Also in 2006, Moody et al randomized 19 pediatric patients and their parents either to receive education about a neutropenic diet or to follow a plan of modified food safety guidelines approved by the US Food and Drug Administration (FDA). Patients included those being treated with myelosuppressive chemotherapy for malignant brain tumor, acute lymphoblastic leukemia (ALL), or sarcoma. The mean number of days of neutropenia (ANC < 500/μL) was 5.9 days for the neutropenic diet arm (n = 10) and 9.2 days for the food safety arm (n = 9), which was a nonsignificant difference (P = .29). Four patients in each arm (approximately 40%) developed a fever during neutropenia. In the neutropenic diet arm, there was one episode of P. aeruginosa bloodstream infection, but none in the food safety diet arm. The rate of adherence to the neutropenic diet was 94.1%, and the rate of adherence to the food safety guidelines was 99.9%. Patients on the neutropenic diet reported more difficulty adhering to the list of food restrictions.
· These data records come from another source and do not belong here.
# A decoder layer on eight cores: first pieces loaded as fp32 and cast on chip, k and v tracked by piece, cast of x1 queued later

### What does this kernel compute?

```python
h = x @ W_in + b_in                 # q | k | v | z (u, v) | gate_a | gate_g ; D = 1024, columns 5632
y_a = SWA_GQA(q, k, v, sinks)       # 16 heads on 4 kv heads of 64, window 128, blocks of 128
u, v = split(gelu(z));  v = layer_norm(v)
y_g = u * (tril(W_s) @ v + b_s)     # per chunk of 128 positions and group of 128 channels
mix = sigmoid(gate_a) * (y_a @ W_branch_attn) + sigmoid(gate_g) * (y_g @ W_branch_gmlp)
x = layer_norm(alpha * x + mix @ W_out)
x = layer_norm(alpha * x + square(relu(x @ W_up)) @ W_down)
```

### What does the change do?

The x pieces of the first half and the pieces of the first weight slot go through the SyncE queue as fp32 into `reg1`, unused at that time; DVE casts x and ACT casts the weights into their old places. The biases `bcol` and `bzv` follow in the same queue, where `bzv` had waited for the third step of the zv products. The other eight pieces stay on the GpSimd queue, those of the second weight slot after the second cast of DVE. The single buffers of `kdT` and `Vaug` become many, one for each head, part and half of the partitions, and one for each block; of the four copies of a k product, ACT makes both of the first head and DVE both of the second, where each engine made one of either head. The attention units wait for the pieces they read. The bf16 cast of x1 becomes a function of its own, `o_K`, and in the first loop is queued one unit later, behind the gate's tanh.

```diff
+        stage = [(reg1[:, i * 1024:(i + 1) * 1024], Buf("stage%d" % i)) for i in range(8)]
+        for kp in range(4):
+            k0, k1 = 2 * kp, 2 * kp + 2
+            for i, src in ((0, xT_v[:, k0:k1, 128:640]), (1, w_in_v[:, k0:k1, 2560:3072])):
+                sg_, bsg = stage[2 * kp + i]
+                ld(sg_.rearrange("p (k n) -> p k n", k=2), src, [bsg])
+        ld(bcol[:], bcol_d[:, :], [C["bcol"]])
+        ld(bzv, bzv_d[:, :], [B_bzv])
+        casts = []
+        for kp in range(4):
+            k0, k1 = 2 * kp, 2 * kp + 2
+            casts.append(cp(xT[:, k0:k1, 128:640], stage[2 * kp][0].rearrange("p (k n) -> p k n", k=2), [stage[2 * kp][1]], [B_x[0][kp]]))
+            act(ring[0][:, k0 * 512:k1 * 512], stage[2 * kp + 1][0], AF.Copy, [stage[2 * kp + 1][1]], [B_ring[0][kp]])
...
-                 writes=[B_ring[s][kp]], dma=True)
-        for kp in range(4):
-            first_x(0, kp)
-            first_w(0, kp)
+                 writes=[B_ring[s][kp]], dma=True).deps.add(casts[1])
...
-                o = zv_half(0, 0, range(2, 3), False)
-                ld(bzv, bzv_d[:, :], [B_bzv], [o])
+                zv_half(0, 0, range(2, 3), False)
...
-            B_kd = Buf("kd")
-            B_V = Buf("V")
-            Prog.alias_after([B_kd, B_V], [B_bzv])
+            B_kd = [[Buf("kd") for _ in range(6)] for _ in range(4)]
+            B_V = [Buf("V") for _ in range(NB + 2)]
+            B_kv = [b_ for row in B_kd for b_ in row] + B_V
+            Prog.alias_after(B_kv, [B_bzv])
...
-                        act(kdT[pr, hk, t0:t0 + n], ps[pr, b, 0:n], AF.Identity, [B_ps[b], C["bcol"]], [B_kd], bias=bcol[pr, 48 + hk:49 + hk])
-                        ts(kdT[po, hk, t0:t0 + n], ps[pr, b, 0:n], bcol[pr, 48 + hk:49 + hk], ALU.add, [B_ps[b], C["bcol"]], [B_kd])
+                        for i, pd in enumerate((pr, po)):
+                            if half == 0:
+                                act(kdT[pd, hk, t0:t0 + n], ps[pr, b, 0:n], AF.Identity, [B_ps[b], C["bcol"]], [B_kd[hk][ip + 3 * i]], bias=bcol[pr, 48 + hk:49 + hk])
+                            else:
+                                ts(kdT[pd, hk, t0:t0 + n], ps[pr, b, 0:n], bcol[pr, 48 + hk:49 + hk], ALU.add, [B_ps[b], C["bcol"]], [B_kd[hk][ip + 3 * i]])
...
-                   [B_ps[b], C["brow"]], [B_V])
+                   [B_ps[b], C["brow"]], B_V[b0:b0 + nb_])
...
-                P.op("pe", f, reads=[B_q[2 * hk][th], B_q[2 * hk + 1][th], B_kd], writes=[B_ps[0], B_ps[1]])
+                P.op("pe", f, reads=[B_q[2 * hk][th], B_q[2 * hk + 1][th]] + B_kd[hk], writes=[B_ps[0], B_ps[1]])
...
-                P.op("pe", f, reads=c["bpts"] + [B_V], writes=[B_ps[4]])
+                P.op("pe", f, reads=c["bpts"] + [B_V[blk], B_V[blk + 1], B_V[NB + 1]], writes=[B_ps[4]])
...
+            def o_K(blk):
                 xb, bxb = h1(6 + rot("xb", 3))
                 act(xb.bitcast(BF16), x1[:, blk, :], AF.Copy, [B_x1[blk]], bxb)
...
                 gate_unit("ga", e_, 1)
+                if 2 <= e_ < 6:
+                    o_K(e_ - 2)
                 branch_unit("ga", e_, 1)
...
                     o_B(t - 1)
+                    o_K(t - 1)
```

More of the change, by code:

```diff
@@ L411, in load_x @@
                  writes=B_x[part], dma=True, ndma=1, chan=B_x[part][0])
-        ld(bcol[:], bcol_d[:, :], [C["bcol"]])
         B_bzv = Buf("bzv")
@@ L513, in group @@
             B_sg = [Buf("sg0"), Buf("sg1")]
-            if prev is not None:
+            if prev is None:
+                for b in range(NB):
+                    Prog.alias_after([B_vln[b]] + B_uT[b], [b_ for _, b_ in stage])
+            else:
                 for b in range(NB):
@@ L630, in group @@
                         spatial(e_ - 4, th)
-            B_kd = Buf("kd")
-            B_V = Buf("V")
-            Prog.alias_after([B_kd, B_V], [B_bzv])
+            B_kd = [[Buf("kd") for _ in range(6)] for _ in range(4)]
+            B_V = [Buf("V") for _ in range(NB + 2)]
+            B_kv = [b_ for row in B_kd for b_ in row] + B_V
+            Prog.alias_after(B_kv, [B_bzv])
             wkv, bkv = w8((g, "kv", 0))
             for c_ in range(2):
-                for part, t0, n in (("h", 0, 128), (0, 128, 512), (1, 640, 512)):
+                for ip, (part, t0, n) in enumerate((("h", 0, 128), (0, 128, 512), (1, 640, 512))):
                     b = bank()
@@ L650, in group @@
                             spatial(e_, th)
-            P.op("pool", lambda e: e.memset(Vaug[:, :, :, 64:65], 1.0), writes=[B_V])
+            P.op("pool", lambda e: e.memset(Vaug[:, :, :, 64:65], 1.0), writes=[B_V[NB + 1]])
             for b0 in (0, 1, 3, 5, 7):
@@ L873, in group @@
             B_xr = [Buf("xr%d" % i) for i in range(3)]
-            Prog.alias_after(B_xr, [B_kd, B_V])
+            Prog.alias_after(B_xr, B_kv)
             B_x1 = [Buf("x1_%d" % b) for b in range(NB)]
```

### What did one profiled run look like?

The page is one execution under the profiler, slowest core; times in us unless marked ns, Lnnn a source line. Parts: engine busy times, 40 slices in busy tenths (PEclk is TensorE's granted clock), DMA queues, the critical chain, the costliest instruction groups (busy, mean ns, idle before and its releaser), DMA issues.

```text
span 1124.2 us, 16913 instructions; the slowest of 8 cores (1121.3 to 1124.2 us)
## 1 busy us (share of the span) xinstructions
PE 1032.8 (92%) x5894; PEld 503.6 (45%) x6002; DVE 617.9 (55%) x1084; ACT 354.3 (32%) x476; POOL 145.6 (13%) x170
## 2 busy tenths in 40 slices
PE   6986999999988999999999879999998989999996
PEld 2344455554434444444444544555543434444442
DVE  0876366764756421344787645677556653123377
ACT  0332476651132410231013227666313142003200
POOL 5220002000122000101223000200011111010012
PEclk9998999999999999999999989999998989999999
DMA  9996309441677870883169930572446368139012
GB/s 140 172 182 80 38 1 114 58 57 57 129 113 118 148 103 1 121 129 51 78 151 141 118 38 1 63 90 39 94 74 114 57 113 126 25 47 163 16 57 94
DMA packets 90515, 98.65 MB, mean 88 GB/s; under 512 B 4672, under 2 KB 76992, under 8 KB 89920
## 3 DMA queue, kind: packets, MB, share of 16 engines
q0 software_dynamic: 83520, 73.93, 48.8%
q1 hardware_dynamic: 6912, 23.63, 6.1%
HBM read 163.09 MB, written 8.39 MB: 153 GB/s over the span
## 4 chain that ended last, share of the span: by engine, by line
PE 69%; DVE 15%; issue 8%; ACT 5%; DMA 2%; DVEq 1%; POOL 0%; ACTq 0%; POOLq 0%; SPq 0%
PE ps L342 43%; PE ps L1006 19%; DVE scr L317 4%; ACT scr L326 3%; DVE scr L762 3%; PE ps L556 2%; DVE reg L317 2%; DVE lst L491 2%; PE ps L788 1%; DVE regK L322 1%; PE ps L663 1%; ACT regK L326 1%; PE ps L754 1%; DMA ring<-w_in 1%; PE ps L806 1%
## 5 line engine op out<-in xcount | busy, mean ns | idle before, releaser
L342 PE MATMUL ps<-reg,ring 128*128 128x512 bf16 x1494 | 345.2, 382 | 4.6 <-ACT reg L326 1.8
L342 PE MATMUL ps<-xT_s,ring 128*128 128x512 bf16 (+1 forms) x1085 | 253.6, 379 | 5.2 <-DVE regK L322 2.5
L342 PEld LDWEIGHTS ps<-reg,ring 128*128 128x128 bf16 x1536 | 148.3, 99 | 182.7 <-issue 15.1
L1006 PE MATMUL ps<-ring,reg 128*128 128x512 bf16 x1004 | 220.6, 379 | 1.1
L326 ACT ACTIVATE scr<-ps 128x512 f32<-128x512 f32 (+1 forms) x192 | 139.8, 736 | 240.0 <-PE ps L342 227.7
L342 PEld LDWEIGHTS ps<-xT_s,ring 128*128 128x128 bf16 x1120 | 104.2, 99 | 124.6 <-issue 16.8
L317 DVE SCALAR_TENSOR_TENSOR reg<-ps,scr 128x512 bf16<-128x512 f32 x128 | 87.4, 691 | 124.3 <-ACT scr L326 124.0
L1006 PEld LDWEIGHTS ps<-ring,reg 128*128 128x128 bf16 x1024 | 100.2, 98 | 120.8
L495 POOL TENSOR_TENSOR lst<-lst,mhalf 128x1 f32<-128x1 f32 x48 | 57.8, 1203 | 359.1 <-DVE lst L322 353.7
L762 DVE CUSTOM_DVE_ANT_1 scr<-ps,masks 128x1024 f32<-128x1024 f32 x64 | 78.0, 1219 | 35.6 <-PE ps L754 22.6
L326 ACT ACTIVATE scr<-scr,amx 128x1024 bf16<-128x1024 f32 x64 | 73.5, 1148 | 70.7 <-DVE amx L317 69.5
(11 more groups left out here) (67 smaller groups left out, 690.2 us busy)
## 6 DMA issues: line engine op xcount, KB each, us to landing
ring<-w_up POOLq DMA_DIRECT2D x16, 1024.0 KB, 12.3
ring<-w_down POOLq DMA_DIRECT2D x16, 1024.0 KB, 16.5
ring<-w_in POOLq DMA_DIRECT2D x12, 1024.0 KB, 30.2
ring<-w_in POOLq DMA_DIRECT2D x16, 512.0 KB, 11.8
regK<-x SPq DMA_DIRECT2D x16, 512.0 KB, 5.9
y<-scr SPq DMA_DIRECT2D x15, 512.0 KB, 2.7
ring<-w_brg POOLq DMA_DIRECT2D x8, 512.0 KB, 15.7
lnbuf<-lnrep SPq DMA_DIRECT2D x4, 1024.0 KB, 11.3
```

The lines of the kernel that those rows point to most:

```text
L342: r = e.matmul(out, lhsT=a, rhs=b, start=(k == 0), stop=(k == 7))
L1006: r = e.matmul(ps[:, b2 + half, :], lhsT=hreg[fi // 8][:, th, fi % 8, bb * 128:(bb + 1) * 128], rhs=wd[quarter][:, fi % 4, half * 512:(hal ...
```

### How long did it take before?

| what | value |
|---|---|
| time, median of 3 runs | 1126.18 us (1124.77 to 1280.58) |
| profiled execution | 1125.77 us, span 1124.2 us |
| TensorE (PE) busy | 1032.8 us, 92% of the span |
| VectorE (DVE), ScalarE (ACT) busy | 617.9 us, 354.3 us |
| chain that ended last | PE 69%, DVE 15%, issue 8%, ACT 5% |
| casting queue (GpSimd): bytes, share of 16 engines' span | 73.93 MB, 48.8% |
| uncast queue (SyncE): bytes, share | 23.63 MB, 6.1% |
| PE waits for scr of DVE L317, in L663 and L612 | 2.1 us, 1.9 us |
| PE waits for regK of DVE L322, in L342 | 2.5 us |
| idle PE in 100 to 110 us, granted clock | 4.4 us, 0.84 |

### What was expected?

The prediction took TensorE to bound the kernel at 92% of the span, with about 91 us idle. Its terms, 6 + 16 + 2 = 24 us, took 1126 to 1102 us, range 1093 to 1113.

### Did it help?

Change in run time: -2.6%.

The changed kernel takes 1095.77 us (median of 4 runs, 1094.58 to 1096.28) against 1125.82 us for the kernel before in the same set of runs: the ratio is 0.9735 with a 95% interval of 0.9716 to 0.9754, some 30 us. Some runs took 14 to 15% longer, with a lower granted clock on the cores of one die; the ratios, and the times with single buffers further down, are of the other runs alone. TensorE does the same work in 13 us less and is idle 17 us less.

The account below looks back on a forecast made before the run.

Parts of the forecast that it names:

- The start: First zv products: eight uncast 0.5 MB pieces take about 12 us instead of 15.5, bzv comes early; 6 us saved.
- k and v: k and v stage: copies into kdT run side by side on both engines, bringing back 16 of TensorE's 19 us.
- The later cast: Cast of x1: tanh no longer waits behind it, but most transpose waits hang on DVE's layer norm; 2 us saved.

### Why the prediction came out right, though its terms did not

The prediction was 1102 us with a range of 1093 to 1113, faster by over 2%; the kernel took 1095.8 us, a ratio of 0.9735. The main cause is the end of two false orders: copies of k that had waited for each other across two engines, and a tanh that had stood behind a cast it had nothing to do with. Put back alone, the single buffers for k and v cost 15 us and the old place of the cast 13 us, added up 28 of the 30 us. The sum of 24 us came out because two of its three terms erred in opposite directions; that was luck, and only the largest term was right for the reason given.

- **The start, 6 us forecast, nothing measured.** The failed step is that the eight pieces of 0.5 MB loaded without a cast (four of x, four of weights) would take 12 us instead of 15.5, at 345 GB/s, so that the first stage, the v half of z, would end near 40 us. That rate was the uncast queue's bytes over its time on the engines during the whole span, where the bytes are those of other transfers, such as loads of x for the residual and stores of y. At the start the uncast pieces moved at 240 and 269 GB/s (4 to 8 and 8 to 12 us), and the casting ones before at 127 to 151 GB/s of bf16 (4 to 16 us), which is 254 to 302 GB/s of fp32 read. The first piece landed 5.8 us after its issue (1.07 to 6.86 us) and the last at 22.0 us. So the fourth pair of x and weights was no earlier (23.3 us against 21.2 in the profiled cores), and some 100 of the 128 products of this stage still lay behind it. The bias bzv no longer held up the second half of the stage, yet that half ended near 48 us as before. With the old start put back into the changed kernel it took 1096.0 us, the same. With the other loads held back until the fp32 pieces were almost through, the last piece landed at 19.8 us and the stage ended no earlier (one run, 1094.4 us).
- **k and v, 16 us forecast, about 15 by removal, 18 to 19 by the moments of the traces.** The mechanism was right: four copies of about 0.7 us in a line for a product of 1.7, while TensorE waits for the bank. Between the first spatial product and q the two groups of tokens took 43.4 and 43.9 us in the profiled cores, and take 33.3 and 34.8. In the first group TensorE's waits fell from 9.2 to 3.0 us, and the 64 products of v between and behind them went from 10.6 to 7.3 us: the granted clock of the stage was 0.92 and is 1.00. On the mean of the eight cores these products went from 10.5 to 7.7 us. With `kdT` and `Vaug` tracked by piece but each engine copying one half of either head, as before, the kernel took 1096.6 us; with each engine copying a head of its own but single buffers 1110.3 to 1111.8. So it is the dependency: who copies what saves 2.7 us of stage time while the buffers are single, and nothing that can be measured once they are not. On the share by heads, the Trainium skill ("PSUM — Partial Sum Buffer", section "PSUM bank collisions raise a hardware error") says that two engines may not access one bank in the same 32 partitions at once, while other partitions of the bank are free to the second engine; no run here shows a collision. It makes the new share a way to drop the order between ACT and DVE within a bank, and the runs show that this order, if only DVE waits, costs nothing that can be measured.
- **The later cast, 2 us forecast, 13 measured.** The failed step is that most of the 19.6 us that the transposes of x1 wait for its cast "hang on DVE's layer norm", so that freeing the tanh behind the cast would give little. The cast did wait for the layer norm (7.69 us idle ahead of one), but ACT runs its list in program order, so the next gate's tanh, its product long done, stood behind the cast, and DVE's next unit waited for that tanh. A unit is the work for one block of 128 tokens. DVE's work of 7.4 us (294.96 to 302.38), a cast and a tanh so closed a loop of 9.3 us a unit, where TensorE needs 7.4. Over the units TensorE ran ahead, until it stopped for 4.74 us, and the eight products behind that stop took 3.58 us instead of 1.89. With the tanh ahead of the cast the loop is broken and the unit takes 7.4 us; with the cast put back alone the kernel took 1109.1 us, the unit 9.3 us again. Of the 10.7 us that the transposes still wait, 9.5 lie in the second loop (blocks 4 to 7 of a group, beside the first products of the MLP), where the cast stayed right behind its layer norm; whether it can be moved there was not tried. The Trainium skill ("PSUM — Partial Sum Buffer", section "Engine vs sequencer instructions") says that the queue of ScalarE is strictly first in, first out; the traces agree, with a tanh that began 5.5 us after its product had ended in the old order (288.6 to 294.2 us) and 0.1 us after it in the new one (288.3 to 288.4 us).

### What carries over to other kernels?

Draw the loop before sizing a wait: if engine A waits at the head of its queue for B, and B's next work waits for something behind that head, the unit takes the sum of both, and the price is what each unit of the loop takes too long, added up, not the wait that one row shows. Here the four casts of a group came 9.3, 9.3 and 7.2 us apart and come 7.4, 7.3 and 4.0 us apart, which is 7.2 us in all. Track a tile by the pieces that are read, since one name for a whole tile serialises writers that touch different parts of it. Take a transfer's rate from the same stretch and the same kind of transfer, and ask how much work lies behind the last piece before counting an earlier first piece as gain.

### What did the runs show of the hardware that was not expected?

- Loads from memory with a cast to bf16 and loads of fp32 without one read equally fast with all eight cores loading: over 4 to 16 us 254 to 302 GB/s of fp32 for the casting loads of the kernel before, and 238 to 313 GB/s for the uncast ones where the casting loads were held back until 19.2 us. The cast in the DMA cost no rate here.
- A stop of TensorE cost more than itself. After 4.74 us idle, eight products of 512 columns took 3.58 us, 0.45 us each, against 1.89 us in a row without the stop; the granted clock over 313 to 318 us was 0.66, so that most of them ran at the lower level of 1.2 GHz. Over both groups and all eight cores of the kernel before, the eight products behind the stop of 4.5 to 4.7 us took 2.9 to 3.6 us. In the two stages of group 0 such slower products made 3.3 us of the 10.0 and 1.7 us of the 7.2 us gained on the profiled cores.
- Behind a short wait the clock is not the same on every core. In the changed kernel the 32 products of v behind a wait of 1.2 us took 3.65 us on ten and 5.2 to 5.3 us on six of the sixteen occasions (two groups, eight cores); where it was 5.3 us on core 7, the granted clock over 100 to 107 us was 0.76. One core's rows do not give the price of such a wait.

In 2007, Van Tiel et al randomized 20 adult patients receiving induction chemotherapy for acute leukemia to either a neutropenic (low-bacterial) diet or a normal hospital diet; all patients received antimicrobial prophylaxis and had neutropenic periods of about 2 to 3 weeks. Fecal samples were collected daily for evaluation of colonization with Candida species or gram-negative bacilli, quantitated as colony-forming units per gram of feces. No significant differences in the two groups were identified with regard to colonizing yeasts and gram-negative bacilli, number of days of fever, requirement for antimicrobial therapy, or rates of documented infections. One patient in each group had candidemia. Furthermore, calculated total medical costs were not different between the diet groups.
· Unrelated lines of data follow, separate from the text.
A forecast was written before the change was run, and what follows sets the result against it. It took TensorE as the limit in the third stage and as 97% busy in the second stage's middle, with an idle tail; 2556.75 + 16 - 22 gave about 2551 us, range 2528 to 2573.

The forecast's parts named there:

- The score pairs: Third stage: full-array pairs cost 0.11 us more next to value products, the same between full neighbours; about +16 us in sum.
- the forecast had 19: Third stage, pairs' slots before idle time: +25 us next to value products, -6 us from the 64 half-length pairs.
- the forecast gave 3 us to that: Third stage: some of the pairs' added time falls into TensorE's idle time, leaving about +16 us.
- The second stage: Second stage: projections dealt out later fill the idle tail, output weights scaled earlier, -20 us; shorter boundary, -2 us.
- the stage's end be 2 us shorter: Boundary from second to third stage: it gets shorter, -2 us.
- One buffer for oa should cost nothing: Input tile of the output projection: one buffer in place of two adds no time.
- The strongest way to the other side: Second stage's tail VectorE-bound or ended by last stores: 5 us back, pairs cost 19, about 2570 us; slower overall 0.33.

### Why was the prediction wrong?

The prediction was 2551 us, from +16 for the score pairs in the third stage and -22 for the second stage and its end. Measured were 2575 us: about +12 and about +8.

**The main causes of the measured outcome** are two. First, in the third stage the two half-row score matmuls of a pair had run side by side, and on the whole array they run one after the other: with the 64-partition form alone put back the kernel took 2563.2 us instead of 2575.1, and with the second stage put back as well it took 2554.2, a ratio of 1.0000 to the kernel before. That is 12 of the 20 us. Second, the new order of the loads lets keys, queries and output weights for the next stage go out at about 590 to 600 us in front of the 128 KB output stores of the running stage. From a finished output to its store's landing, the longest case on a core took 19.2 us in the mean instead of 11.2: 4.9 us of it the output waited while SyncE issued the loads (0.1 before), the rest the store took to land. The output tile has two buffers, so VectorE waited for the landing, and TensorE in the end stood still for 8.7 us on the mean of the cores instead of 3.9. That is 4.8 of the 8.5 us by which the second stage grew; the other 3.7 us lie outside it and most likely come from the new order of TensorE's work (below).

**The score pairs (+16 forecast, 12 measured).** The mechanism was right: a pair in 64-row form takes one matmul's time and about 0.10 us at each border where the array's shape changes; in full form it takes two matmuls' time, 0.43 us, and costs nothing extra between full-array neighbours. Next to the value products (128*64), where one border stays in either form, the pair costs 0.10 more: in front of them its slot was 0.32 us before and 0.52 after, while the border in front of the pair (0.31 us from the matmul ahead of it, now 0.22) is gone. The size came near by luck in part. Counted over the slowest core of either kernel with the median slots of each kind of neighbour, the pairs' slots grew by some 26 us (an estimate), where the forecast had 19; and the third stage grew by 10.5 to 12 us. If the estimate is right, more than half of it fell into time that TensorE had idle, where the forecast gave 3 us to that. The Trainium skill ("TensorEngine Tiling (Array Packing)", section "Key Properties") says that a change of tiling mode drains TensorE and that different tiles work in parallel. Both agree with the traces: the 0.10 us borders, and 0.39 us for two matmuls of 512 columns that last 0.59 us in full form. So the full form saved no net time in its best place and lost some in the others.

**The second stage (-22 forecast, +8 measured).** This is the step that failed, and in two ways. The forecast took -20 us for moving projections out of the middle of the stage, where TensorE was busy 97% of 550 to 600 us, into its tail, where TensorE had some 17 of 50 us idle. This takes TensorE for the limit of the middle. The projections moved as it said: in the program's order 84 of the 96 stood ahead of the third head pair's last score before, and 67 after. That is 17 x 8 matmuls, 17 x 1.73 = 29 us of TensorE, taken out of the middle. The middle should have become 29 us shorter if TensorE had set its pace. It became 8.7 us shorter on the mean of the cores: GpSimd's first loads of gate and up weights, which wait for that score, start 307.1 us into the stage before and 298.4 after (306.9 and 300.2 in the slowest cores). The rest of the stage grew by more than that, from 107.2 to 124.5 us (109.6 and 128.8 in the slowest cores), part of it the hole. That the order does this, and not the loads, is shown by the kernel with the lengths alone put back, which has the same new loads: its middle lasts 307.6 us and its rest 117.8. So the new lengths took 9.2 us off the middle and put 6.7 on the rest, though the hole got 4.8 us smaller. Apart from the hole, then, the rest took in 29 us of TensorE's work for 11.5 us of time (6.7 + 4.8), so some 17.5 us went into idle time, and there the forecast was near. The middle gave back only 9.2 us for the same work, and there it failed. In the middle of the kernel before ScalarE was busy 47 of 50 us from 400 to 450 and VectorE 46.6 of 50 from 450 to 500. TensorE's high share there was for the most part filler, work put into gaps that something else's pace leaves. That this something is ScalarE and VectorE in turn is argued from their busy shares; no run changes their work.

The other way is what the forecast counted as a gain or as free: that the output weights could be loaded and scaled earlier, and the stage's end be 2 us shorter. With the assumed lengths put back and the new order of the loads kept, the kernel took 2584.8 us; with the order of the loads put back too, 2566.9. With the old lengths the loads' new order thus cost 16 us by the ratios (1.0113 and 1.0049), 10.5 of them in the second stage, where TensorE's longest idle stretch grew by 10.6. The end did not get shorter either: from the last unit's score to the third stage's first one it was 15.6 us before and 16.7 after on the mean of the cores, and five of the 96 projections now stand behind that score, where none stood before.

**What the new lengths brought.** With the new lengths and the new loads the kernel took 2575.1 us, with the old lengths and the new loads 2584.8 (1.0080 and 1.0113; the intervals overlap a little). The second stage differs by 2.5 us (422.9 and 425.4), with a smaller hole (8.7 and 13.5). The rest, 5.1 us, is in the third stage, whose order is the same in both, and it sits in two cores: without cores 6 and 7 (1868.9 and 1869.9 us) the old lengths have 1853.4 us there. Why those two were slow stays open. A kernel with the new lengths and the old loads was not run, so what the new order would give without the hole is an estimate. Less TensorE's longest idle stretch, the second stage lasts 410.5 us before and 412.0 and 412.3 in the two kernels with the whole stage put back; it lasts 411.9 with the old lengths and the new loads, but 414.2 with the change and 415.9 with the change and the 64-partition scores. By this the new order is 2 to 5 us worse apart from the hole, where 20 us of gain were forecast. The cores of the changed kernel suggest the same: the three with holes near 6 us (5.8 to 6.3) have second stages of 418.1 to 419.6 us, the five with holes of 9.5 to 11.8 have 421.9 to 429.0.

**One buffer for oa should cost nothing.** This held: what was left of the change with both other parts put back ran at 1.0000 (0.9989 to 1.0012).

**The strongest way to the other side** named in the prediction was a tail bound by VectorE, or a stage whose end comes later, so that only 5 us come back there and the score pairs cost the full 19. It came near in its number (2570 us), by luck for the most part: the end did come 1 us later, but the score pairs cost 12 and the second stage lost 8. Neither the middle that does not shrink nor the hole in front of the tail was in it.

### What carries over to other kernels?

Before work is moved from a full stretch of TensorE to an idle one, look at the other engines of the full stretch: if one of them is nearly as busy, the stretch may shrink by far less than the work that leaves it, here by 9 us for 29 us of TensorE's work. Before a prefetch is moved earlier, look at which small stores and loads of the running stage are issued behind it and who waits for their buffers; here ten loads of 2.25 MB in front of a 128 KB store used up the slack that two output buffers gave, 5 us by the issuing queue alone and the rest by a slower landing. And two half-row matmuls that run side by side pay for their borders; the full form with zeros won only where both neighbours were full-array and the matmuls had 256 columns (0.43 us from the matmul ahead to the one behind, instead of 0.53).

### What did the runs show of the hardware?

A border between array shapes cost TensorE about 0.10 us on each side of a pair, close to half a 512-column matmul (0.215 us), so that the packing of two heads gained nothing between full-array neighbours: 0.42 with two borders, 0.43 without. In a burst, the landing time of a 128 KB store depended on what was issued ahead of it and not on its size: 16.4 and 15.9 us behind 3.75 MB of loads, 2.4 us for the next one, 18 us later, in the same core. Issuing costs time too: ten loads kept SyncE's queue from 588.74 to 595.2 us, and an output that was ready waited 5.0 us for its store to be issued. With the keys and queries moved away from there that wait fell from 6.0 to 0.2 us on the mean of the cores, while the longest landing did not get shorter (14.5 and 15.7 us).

The largest study to date, published by Gardner et al in 2008, randomized 153 patients undergoing induction for acute myelogenous leukemia (AML) to either a diet containing raw fresh fruits and vegetables (raw diet, n = 75) or one that excluded those items (cooked diet, n = 78) during their hospitalization for chemotherapy and neutropenia, until neutrophil recovery and hospital discharge. All patients received both antibacterial and antifungal prophylaxis. The primary endpoint was the incidence of major infection (pneumonia, bacteremia, or fungemia) in each group. Among those in the cooked-diet group, major infections occurred in 29%, compared with 35% in the raw-diet group (P = .60; 95% confidence interval [CI], 11% to 21%). There appeared to be a trend toward fewer fevers of unknown origin in the cooked-diet group vs in the raw-diet group (51% vs 36%; P = .07). Probability of death did not differ between the groups (P = .36). The authors concluded that survival was as expected in newly diagnosed AML. While the overall incidence of bacteremia was higher in the raw-diet group (23% vs 9%, P = .03), there was no difference in isolation of organisms normally resident in the gastrointestinal tract (E coli, Enterococcus, Candida albicans, Enterobacter, Pseudomonas, and Klebsiella) from blood cultures in raw-diet and cooked-diet populations (15% vs 6%; P = .12). The incidence of pneumonia tended to be higher in the cooked-diet group (15% vs 5%, P = .06).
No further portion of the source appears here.